▶ **What to work on**
Which lines of the listing below contain the word "same"? Copy each of them.
*** Entries shown ***
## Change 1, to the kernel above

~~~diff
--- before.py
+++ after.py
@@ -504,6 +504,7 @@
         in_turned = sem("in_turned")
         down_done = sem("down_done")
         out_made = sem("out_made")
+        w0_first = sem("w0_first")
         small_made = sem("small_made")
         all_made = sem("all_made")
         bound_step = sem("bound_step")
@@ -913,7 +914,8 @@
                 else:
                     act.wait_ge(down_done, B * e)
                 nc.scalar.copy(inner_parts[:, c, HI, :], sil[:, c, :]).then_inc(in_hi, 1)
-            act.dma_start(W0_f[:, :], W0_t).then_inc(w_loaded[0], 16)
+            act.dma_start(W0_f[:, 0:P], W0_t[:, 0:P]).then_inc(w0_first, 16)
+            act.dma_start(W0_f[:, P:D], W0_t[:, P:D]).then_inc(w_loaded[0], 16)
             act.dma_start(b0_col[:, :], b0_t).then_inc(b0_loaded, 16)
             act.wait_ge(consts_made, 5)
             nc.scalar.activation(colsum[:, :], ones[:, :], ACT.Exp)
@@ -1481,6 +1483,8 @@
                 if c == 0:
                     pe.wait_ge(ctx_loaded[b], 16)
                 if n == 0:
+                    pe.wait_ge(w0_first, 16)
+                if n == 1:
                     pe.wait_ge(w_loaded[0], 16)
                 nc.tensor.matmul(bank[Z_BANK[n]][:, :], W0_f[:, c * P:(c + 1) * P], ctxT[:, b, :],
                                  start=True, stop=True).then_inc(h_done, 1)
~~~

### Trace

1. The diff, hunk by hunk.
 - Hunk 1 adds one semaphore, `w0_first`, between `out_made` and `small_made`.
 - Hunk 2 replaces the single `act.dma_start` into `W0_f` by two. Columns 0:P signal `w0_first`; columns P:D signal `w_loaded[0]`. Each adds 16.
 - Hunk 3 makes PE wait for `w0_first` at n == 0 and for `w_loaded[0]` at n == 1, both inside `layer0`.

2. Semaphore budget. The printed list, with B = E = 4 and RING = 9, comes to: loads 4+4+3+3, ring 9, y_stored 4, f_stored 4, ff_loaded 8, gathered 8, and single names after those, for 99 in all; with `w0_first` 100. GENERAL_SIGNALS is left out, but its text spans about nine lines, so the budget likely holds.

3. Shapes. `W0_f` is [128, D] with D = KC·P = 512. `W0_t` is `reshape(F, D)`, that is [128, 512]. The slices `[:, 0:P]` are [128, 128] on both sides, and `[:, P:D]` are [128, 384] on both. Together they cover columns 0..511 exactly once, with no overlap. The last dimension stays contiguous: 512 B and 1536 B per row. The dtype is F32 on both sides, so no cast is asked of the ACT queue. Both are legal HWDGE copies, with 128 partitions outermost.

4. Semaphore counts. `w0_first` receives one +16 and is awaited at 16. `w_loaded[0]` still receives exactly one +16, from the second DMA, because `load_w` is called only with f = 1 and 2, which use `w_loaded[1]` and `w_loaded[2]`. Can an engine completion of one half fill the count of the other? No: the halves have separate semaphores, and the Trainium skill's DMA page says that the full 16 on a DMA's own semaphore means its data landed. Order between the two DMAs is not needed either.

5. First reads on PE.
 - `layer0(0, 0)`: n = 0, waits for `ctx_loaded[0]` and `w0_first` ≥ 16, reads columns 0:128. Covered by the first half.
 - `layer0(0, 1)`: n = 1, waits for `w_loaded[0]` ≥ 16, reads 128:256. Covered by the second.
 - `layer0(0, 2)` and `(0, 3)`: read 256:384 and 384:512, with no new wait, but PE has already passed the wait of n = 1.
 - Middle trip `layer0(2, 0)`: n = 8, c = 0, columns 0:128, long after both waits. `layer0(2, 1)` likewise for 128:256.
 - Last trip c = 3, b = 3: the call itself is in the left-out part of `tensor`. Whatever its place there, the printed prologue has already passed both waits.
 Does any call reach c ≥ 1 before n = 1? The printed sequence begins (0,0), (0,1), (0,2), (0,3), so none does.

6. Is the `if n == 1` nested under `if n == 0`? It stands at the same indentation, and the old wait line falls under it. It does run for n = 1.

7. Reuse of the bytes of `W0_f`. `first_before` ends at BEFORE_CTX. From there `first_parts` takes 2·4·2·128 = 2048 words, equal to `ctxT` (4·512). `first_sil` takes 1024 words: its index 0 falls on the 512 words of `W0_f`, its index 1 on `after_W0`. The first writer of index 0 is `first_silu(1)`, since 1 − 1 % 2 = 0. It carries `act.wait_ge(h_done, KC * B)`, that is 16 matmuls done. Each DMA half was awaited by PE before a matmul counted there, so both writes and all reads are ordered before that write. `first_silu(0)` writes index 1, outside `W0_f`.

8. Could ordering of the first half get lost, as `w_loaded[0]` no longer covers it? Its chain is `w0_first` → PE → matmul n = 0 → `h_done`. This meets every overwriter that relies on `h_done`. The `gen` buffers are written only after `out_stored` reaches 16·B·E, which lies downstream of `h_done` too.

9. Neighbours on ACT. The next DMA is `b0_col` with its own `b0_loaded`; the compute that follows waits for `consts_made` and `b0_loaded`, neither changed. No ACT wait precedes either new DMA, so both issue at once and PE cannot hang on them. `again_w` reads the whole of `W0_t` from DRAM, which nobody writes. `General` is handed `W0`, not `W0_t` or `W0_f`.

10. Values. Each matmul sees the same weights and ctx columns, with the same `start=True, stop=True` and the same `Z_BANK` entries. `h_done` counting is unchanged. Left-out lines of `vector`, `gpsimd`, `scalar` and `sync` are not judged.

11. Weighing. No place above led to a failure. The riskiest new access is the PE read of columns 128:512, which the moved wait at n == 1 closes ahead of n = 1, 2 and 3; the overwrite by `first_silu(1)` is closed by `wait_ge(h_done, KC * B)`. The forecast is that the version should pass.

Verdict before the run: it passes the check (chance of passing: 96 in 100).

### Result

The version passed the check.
*** End of Entries shown ***
▶ **Output below**
6. Is the `if n == 1` nested under `if n == 0`? It stands at the same indentation, and the old wait line falls under it. It does run for n = 1.
10. Values. Each matmul sees the same weights and ctx columns, with the same `start=True, stop=True` and the same `Z_BANK` entries. `h_done` counting is unchanged. Left-out lines of `vector`, `gpsimd`, `scalar` and `sync` are not judged.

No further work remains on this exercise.